What is being asked: Which lines of the data below hold "else"? Copy each of them.

Data records:
■ ■ ■
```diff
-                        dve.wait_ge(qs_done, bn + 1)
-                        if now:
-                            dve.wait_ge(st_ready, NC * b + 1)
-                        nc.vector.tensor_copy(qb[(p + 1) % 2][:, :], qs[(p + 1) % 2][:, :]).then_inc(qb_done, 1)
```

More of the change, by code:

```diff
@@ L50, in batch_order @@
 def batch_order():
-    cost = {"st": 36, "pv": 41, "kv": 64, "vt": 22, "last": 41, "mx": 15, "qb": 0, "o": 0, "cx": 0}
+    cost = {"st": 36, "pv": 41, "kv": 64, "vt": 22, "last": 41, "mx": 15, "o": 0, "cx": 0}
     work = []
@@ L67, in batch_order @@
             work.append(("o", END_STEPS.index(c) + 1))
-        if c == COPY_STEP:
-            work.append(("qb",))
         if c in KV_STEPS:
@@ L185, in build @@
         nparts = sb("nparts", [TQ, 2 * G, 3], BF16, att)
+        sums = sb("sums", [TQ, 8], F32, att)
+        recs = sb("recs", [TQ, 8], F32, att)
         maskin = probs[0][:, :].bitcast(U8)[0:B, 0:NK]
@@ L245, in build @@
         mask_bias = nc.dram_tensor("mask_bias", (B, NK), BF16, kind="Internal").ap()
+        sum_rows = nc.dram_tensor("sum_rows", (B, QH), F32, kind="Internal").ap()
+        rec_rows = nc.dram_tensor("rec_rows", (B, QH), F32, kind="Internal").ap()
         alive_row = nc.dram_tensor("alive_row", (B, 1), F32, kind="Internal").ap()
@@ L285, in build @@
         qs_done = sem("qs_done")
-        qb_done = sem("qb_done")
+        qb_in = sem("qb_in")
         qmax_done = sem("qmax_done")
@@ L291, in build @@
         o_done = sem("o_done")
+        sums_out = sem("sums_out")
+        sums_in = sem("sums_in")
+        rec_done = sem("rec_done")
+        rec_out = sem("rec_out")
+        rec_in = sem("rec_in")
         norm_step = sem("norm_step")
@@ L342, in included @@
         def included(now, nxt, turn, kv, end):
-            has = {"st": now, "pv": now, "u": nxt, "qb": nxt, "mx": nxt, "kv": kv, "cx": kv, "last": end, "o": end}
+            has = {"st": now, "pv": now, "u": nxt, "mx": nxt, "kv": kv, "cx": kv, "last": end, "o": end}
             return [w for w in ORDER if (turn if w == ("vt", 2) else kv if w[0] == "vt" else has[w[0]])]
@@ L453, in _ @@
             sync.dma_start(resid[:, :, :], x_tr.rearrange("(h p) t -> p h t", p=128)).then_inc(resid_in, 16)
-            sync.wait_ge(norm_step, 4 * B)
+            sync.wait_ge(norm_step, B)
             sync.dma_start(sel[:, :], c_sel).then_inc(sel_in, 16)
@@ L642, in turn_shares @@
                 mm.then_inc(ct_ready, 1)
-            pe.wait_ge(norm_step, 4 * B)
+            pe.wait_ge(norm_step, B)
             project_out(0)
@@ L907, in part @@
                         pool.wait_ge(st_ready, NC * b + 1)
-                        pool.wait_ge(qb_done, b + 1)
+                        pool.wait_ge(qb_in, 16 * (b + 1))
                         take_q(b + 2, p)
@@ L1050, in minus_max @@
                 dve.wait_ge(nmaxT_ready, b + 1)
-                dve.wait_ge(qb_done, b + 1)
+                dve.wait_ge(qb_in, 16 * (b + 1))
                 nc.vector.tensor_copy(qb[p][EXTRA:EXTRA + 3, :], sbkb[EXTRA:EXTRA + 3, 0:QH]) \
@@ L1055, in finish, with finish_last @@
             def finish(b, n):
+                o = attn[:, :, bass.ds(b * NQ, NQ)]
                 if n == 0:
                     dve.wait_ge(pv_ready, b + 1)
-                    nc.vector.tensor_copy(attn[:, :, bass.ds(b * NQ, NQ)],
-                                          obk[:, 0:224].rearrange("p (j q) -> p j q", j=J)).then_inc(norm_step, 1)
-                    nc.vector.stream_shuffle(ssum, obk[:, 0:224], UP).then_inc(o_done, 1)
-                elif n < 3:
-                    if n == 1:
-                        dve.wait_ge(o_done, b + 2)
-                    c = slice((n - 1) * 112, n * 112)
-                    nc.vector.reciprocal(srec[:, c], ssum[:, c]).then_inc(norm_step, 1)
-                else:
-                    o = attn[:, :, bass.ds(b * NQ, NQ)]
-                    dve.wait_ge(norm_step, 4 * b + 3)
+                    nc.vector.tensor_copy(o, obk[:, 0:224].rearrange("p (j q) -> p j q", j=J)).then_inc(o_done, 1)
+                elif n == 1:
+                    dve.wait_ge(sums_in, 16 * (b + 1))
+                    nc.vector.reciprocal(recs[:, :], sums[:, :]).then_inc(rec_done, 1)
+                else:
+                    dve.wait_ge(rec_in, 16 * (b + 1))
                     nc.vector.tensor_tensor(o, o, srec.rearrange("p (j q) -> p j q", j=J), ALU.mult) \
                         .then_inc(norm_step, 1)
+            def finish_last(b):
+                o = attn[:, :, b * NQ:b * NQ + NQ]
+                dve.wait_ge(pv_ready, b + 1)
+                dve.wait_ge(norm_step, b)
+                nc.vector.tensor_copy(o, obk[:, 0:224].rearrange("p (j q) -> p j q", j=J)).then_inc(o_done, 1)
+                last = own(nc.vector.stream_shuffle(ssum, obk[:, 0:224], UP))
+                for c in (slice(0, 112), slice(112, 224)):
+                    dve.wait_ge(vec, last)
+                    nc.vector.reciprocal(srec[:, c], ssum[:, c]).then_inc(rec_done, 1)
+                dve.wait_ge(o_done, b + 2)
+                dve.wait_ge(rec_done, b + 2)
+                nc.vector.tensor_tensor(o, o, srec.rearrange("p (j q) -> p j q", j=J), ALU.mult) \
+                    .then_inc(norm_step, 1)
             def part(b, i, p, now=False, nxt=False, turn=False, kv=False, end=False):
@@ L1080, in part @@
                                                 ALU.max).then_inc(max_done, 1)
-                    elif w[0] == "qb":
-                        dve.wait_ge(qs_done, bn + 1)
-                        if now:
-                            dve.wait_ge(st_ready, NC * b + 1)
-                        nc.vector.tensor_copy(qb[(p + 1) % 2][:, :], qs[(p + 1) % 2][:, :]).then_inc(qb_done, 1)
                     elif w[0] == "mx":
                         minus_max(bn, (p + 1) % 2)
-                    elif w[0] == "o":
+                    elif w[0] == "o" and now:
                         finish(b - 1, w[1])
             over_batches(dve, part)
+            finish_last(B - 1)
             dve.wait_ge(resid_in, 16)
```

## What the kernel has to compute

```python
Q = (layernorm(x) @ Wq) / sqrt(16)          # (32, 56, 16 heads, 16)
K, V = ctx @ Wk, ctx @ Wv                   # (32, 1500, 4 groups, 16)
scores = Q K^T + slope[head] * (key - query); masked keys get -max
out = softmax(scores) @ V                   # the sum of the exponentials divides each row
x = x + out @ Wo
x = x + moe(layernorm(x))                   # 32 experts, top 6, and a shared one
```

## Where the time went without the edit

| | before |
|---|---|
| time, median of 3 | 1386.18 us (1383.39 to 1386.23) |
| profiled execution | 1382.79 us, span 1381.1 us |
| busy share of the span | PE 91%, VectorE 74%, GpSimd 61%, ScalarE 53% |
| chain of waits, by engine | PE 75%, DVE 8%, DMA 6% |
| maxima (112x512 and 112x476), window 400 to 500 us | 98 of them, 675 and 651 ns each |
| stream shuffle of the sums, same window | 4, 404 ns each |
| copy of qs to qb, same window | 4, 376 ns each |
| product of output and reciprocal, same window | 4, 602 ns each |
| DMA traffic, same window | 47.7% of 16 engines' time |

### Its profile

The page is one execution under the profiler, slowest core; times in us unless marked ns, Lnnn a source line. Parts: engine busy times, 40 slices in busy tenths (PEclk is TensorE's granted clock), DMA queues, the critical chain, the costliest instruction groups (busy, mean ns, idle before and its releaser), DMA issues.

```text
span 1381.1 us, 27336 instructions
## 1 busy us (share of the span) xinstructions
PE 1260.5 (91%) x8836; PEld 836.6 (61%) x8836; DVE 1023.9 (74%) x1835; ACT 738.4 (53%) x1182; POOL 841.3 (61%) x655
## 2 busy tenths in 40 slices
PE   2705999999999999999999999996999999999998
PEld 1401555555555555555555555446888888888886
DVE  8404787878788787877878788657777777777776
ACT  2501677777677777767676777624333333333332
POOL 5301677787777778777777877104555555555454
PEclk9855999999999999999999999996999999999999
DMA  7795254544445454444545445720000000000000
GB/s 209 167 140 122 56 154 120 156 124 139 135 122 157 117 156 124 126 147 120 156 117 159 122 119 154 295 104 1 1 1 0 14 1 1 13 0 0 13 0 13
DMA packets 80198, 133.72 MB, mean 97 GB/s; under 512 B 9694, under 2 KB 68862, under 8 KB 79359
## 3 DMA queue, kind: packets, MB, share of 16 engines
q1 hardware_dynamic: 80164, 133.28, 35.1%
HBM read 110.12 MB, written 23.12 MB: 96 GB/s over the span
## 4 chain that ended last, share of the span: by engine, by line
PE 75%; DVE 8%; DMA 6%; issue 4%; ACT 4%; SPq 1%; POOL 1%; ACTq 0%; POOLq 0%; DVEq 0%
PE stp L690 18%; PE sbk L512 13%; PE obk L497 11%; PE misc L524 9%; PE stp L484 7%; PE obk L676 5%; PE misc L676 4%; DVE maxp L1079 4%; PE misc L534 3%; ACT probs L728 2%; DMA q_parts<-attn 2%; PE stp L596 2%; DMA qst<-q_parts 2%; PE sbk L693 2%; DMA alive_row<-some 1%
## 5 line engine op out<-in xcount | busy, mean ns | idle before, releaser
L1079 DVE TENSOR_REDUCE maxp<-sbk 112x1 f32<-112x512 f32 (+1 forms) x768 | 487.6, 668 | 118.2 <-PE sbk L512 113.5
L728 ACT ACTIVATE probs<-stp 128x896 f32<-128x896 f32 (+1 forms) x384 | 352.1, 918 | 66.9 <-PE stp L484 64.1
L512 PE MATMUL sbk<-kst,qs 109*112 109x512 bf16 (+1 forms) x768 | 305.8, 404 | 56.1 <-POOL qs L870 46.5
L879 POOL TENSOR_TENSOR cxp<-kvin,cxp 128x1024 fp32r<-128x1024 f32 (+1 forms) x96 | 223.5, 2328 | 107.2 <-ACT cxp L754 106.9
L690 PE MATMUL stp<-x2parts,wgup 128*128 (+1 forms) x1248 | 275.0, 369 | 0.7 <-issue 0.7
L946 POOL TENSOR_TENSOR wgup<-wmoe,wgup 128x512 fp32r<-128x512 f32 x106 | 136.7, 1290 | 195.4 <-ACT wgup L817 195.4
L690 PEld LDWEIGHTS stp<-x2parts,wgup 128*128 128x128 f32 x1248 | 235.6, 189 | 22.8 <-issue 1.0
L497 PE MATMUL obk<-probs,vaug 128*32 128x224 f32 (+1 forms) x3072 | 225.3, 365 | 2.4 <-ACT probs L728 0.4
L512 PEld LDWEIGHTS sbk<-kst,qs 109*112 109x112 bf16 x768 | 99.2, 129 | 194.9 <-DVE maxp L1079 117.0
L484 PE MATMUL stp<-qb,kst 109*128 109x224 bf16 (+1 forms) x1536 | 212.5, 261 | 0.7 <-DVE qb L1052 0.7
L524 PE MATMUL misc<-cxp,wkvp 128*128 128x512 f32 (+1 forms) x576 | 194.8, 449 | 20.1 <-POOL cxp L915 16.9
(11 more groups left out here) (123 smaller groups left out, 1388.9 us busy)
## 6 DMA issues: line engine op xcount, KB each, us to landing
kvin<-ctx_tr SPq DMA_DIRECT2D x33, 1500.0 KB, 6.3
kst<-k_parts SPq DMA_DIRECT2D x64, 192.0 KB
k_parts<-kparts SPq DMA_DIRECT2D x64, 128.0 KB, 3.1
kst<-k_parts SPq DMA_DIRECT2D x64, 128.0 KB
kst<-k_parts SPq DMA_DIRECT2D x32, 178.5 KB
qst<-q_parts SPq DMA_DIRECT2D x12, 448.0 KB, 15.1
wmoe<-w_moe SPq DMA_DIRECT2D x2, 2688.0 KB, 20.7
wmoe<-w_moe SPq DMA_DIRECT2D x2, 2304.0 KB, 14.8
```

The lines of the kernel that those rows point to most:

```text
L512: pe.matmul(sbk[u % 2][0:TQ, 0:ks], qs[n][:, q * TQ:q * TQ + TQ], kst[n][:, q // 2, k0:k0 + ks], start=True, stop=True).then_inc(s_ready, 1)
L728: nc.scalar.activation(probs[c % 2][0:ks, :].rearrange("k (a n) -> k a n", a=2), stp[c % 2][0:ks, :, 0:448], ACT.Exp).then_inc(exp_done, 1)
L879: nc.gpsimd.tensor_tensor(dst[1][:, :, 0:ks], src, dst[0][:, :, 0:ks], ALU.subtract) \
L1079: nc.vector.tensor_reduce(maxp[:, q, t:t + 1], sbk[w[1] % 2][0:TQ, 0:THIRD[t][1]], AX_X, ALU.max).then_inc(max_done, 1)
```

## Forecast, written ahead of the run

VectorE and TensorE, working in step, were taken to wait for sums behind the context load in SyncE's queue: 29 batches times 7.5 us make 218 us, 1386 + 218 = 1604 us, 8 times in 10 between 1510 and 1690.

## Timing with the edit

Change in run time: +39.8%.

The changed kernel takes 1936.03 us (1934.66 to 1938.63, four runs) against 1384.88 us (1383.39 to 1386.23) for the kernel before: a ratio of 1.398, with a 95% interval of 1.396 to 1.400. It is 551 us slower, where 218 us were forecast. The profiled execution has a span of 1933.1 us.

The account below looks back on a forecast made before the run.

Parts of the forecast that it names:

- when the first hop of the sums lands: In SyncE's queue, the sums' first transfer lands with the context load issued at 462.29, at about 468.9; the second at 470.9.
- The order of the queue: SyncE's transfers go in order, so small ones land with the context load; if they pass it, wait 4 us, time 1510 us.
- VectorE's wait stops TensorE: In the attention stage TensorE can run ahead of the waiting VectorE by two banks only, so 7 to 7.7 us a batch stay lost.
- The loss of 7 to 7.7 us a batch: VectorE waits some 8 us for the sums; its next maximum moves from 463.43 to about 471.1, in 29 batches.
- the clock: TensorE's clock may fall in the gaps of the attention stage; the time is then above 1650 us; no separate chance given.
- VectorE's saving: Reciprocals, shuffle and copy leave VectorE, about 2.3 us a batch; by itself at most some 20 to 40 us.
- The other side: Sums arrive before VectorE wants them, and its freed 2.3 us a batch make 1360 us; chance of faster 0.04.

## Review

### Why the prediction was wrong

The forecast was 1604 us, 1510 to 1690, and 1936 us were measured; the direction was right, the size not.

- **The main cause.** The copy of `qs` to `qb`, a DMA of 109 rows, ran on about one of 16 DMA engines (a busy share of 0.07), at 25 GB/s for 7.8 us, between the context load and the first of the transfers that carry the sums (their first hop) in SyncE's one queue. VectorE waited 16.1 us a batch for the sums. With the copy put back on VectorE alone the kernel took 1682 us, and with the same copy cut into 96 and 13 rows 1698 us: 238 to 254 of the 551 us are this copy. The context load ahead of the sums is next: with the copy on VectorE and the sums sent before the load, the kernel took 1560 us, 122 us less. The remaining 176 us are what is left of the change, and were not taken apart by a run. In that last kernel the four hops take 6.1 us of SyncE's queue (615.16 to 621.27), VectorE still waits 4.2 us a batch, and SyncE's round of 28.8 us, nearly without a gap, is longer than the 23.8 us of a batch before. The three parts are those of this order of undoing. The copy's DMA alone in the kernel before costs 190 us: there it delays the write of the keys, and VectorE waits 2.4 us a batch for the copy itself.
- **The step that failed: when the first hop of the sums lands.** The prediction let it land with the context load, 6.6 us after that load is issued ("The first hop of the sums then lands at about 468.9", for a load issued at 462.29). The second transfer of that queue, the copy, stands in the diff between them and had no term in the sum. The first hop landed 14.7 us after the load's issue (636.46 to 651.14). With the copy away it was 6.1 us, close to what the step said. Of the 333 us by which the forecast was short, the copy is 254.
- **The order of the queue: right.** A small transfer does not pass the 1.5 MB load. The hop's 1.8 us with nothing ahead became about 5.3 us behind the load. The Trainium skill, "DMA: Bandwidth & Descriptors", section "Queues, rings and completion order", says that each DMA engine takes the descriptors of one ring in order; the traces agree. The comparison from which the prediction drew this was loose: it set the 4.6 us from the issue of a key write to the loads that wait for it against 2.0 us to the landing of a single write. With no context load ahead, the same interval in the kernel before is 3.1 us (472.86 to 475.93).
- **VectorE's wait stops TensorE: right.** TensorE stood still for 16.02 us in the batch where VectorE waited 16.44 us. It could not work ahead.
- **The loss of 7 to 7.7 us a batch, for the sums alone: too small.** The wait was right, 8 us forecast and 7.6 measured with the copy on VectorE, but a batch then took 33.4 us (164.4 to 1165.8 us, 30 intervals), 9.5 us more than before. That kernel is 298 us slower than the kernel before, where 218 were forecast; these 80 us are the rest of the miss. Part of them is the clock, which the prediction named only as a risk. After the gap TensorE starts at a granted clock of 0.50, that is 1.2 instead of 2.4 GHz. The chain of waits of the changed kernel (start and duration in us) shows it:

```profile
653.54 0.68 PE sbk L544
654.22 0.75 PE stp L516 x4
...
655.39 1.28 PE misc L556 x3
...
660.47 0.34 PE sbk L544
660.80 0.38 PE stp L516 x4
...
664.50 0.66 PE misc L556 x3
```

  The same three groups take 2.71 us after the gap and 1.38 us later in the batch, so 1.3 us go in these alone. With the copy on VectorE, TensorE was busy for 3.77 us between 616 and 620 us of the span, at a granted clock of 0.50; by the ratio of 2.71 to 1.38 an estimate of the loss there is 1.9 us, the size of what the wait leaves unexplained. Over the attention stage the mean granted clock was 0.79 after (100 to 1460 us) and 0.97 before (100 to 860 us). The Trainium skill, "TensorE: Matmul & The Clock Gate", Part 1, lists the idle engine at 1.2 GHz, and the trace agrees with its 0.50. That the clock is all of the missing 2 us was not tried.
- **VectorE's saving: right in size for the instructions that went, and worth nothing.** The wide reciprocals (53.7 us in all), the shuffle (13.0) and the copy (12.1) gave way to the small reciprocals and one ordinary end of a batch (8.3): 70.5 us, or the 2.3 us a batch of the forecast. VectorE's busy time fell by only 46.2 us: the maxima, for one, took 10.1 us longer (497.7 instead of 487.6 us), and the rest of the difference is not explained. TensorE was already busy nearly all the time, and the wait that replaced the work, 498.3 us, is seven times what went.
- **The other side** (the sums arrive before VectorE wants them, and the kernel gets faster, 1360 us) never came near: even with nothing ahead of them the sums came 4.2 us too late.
■ ■ ■
Task answer:
             return [w for w in ORDER if (turn if w == ("vt", 2) else kv if w[0] == "vt" else has[w[0]])]
-                else:
+                else:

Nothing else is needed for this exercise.